But when you look at most of the articles and opinion pieces, you find they are much more preoccupied with how to measure the results accurately and prevent provider organisations from gaming the system.

That’s why the First Commandment of Payment by Results schemes is “thou shall not pay twice”. PbR schemes are carefully designed not to pay for outcomes that would have happened anyway.

Sometimes this preoccupation goes too far and the concern about measuring outcomes accurately interferes with the operation of the project itself.

To my mind the Kent Drug Recovery PbR pilot is a case in point.

The pilot has been thoughtfully designed so that only one quarter of the provider’s income is paid from successful results in the first year (2012/3) with this proportion increasing by stages to a point in 2015/16 when 60% of the contract is on a payment by results basis. The outcome definitions prioritise recovery from drug dependence with a smaller payment for reduction of offending.

Great care has been taken to try to reflect the range and extent of substance misuse problems which new service users will present. Clearly a person with a long term heroin, crack and alcohol dependency exacerbated by mental health problems will require much longer and more intensive treatment than someone concerned about their level of cannabis use.
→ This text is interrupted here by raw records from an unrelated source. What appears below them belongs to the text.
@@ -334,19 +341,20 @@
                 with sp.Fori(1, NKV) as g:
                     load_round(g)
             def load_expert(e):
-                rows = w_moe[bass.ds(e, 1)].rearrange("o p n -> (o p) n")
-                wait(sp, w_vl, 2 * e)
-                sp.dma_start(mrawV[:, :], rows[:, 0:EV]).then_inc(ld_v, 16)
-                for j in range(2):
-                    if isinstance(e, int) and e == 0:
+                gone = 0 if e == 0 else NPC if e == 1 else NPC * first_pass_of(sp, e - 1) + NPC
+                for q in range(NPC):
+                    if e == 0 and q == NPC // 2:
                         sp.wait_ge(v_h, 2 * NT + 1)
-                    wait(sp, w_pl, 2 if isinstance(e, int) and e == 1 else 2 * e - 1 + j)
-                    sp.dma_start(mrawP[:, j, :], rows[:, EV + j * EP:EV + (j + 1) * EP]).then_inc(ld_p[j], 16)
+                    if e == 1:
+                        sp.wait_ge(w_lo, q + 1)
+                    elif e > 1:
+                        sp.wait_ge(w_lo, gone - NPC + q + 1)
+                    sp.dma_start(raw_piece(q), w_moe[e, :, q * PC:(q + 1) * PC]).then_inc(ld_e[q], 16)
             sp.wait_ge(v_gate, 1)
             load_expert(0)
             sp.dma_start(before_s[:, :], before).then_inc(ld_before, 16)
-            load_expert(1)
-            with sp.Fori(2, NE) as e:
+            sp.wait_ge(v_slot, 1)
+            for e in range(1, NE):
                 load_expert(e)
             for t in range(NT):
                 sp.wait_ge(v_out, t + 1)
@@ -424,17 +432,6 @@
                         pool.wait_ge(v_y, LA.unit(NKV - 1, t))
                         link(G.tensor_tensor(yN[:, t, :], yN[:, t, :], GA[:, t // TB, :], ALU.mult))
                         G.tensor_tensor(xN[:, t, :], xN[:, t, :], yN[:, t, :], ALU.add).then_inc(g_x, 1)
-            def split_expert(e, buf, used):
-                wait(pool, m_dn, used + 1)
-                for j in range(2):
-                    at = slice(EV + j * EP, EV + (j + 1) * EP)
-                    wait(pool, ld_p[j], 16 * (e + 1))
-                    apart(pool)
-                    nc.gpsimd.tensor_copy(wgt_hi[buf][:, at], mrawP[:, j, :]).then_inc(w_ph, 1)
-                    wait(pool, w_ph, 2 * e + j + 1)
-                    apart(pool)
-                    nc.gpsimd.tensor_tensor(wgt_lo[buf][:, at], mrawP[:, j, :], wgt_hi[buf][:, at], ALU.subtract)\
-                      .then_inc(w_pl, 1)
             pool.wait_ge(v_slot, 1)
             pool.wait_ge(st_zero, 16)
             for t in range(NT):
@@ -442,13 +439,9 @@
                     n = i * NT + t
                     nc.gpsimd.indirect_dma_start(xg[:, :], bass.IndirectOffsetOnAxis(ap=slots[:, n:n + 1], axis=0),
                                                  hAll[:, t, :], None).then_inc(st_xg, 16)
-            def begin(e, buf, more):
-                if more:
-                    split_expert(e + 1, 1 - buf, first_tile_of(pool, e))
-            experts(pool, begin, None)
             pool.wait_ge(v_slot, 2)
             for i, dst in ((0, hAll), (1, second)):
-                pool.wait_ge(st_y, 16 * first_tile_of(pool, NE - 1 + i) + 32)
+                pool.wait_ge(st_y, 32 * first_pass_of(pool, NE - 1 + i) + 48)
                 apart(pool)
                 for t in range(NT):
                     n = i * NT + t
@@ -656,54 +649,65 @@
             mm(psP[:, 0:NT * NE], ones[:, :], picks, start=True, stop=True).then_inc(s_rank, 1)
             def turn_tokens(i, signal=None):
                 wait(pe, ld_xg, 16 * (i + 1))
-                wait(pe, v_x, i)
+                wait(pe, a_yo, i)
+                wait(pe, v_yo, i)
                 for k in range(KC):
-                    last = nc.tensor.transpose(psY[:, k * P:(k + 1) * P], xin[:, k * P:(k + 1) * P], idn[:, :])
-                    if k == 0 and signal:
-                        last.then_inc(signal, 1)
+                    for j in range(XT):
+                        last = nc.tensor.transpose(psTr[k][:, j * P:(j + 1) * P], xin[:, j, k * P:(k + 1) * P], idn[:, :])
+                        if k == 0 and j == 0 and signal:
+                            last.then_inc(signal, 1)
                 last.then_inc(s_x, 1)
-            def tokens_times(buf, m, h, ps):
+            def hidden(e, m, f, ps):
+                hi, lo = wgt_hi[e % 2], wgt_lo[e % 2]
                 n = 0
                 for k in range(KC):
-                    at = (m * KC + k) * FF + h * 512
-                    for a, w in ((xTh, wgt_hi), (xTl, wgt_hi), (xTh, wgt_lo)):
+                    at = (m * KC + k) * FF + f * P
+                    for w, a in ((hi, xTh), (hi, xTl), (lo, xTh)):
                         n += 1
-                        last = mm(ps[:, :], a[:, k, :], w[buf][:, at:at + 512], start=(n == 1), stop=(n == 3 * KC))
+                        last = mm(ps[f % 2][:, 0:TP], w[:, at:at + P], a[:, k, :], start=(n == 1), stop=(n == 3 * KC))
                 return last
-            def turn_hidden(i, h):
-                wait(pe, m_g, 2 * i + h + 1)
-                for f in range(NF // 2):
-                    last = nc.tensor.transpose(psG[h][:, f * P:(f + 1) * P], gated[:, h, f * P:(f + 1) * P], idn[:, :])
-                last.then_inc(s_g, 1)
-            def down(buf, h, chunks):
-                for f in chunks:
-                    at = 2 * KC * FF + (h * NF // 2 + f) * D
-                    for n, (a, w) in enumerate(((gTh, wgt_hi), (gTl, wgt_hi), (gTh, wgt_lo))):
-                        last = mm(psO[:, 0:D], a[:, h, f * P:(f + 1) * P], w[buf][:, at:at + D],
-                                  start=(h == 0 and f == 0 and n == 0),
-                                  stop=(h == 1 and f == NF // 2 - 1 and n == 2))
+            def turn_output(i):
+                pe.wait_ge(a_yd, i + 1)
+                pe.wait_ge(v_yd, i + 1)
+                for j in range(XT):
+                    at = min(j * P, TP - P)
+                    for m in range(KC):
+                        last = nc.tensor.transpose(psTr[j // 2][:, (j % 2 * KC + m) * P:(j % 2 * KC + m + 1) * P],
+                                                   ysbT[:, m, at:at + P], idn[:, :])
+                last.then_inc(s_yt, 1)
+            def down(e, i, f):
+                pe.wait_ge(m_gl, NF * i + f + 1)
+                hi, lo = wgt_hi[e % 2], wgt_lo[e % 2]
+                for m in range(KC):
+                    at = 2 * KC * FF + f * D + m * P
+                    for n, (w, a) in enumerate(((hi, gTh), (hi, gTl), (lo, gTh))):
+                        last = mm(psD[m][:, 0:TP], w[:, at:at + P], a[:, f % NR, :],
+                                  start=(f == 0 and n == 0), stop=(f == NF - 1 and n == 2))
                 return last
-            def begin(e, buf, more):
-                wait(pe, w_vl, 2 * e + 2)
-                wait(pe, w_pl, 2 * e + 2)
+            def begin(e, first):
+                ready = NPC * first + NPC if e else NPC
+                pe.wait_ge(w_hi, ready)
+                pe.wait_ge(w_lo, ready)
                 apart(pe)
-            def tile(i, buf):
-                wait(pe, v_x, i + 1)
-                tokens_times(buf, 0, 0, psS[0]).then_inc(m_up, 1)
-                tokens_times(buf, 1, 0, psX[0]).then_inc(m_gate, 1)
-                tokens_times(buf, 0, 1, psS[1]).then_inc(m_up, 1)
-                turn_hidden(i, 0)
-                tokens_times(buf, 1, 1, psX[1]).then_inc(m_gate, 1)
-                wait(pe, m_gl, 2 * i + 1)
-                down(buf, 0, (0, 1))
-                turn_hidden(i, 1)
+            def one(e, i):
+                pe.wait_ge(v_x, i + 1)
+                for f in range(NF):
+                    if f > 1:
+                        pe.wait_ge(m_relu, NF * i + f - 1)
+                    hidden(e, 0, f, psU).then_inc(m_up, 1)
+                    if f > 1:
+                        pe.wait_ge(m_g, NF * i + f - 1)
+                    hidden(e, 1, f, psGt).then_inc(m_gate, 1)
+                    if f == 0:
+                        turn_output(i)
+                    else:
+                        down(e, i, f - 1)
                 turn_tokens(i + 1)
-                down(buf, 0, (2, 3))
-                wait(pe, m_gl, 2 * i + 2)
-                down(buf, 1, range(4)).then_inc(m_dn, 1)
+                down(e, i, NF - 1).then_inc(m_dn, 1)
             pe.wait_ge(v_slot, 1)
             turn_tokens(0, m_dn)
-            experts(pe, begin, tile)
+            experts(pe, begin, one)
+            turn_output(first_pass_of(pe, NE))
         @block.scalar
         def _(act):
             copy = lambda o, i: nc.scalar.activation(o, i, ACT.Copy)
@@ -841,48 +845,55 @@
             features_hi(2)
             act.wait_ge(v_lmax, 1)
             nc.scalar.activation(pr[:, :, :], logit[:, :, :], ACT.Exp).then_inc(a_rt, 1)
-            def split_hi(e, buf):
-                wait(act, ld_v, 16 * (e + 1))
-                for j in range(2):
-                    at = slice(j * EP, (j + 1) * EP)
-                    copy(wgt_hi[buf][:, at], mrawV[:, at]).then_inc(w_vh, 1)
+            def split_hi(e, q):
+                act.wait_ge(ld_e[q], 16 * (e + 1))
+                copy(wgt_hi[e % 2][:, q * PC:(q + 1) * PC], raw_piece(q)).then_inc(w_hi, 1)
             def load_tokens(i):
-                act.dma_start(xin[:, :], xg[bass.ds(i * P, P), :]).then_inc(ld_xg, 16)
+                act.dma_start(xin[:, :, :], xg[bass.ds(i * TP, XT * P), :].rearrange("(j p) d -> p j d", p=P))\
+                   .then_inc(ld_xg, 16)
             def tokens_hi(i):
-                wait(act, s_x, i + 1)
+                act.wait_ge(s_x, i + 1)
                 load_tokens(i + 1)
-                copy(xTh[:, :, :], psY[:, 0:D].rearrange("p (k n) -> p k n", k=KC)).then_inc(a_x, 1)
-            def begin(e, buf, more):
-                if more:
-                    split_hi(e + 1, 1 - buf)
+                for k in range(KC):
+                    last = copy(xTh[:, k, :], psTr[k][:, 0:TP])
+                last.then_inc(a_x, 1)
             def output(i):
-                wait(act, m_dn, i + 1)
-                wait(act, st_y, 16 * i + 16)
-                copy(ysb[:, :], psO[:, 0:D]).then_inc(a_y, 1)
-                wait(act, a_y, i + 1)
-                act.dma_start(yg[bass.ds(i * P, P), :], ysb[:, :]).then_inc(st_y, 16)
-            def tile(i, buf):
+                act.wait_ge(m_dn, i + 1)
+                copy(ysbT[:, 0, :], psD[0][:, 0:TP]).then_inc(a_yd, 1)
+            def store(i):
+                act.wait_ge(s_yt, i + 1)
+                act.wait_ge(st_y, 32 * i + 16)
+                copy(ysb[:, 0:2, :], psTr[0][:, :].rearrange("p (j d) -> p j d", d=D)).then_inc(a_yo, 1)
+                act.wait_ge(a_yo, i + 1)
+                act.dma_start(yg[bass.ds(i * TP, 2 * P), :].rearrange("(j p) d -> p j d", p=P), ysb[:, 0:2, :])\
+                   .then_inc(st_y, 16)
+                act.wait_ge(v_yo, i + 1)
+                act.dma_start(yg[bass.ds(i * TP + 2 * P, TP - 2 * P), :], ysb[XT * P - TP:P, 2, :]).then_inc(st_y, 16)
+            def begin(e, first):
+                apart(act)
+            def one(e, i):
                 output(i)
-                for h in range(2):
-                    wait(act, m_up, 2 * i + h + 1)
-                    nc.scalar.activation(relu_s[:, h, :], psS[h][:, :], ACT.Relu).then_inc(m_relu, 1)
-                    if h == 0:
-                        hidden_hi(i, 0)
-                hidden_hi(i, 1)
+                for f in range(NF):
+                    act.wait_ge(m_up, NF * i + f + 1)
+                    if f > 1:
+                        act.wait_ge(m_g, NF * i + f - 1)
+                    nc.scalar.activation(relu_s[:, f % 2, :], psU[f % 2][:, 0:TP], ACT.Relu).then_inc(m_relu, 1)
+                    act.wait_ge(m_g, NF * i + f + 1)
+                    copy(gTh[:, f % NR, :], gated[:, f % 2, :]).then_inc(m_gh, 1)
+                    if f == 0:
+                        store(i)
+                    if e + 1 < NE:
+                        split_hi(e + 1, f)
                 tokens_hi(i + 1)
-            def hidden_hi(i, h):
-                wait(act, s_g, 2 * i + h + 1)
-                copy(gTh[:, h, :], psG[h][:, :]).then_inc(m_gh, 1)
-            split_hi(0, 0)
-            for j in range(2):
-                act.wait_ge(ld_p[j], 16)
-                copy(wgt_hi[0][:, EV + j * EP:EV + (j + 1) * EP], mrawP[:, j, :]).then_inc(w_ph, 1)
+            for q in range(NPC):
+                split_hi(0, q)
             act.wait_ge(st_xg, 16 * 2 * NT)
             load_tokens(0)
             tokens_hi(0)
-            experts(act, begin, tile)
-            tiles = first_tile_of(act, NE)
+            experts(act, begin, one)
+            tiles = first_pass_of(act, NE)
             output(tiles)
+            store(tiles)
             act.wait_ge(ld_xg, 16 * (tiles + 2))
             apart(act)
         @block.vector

For this reason, Kent Drug and Alcohol Action Team has designed a five tariff band with accompanying values:

However, in its desire to prevent gaming, Kent DAAT has decided that it cannot trust its service provider to do the initial assessment and allocate new service users to one of these bands – presumably fearing that the temptation to classify someone that needs a brief intervention on the “critical case”” tariff would be too overwhelming.
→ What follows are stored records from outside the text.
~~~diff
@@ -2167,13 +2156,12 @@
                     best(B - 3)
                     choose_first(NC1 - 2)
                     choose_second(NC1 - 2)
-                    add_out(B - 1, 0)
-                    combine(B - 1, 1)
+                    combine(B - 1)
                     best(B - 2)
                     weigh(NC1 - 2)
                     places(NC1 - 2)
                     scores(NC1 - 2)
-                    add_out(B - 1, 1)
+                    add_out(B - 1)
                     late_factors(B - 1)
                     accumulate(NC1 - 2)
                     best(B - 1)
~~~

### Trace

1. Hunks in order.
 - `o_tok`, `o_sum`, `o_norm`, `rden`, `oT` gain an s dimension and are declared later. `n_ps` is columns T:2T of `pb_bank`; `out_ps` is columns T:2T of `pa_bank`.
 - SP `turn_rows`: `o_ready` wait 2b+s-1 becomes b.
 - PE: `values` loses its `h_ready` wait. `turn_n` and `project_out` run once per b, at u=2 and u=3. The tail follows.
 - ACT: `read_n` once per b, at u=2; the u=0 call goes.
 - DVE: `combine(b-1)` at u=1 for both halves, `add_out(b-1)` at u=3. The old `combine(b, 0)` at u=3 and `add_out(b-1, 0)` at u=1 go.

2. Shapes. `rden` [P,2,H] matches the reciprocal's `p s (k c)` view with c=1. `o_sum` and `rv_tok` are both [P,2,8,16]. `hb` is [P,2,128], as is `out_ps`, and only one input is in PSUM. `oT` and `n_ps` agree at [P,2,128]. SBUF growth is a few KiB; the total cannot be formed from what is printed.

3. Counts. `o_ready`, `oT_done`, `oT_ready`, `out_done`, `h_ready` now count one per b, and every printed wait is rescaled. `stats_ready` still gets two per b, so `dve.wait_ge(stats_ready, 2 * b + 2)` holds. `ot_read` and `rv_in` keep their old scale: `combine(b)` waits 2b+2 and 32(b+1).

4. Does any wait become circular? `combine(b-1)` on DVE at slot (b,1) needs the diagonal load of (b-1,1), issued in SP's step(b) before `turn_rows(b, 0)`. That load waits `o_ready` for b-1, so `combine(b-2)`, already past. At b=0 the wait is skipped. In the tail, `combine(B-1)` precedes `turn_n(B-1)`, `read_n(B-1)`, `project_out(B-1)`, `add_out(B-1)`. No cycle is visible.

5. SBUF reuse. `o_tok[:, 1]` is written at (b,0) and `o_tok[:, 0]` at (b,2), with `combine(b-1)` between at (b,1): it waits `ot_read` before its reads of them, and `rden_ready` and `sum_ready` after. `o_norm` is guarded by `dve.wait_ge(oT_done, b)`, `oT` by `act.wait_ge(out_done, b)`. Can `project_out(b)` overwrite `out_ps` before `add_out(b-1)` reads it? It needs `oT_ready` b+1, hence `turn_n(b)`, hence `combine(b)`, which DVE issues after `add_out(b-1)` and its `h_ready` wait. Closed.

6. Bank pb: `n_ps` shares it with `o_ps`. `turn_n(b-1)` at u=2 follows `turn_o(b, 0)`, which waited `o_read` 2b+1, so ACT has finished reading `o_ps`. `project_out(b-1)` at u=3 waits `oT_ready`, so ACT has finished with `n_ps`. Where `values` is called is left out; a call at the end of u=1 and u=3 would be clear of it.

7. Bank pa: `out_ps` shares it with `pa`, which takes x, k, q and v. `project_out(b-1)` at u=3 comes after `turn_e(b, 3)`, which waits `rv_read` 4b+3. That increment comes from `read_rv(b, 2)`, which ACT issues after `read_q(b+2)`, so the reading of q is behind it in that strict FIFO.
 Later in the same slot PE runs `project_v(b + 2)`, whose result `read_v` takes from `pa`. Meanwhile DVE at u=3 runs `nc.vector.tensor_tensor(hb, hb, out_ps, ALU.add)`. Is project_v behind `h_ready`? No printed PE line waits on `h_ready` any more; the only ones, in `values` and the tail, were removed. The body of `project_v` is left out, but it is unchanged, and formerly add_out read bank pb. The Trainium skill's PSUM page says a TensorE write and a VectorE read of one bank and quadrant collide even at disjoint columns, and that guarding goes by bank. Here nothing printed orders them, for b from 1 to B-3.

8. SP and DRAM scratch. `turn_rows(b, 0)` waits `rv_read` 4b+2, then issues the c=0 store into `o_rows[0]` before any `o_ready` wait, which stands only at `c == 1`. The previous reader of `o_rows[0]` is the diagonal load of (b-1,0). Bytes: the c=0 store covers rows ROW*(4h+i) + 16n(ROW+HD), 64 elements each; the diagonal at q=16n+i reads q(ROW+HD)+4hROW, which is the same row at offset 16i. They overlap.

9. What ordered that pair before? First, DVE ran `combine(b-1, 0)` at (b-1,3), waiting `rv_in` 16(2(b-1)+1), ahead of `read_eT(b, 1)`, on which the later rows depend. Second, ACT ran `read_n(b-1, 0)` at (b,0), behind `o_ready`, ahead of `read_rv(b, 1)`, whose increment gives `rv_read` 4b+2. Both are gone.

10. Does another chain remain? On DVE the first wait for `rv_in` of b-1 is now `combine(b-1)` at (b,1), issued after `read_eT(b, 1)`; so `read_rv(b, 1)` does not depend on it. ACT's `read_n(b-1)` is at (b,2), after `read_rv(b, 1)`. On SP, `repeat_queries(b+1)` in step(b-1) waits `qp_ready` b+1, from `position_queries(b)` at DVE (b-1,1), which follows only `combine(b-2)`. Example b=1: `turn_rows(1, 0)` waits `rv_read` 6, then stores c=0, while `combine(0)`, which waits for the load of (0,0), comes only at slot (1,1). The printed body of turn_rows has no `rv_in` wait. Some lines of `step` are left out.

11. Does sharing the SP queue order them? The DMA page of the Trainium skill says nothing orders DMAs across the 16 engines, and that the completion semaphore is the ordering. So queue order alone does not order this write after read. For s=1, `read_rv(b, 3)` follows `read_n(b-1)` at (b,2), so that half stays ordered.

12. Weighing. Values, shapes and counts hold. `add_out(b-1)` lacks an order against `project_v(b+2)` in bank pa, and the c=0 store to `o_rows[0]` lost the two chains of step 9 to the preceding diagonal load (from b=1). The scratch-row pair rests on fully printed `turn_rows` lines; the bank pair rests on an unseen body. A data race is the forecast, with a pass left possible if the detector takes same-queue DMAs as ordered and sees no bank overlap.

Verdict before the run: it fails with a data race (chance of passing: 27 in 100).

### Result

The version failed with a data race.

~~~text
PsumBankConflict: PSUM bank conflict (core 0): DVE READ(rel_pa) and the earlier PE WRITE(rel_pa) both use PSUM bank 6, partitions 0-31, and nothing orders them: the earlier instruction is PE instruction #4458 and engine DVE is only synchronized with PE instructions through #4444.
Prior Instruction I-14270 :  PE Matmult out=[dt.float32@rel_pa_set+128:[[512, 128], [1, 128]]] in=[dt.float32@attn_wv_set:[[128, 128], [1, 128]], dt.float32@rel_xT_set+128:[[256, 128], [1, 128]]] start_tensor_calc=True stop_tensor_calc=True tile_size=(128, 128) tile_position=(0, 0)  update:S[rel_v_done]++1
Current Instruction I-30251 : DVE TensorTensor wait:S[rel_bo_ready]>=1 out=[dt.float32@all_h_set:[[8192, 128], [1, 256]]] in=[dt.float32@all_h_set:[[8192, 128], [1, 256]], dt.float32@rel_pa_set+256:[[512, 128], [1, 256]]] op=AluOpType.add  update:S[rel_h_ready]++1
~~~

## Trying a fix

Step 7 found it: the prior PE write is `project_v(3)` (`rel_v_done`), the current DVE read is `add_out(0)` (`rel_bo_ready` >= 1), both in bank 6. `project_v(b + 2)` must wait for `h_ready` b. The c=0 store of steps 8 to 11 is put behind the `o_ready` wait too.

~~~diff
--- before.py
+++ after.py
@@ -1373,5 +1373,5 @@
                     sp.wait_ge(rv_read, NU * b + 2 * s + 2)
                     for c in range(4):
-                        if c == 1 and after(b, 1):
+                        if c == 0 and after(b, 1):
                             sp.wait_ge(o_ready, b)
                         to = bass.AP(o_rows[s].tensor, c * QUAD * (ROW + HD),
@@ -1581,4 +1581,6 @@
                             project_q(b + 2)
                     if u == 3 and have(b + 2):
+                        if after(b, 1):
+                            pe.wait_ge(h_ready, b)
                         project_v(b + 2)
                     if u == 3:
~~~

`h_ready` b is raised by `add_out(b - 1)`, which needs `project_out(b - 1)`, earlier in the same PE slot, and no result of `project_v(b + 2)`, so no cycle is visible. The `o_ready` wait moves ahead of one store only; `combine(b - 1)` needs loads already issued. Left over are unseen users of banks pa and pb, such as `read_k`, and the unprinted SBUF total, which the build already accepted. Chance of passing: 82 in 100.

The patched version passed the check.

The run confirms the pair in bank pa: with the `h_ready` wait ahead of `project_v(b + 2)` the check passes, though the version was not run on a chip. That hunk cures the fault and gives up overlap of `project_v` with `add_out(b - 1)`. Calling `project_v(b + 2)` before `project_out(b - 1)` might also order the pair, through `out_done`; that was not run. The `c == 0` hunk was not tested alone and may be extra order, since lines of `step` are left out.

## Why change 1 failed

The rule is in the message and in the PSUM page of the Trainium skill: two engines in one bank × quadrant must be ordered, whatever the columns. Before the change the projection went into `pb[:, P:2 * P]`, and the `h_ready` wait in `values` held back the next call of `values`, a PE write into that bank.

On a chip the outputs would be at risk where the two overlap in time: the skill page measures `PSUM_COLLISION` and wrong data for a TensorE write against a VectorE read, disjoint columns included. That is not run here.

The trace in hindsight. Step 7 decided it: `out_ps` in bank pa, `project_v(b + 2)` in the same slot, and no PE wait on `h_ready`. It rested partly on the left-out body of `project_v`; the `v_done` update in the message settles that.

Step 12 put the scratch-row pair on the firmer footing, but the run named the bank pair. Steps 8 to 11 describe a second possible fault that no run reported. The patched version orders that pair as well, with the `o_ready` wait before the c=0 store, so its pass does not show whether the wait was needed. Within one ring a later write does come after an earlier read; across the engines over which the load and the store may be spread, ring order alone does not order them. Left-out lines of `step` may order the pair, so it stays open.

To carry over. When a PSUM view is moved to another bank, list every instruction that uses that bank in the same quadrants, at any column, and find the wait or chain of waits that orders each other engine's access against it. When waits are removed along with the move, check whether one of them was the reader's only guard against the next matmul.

Therefore the initial assessment of need and tariff is done by a separate agency which is independent of the substance misuse treatment system.

And this is where the payment metrics have been allowed to distort the effective operation of the scheme. My experience, and that of many other drug researchers, is that the number one complaint of drug users trying to access the treatment system is that they are repeatedly offered assessments instead of being provided with treatment.
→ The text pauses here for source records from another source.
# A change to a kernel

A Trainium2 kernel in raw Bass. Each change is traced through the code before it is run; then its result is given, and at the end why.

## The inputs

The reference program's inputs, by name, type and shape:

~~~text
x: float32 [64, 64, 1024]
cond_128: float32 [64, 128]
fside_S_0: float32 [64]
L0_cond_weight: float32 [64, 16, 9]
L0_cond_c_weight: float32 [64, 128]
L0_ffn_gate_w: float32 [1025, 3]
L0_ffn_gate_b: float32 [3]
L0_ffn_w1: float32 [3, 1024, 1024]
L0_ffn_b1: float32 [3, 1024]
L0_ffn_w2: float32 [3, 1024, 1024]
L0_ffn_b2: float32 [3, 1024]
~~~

This fact was formally acknowledged by the National Treatment Agency back in 2002 when it introduced its “Models of Care” guidance aimed at developing treatment systems whose priority was to match service users to the most appropriate service for them as swiftly as possible.

For many service users, it requires a significant effort of will and courage to admit you need help and make an initial appointment at a treatment service. After disclosing what for many is a painful, sometimes shameful and embarrassing, life story to a total stranger, most do not want to hear that they need to repeat the process to a totally new worker the following week.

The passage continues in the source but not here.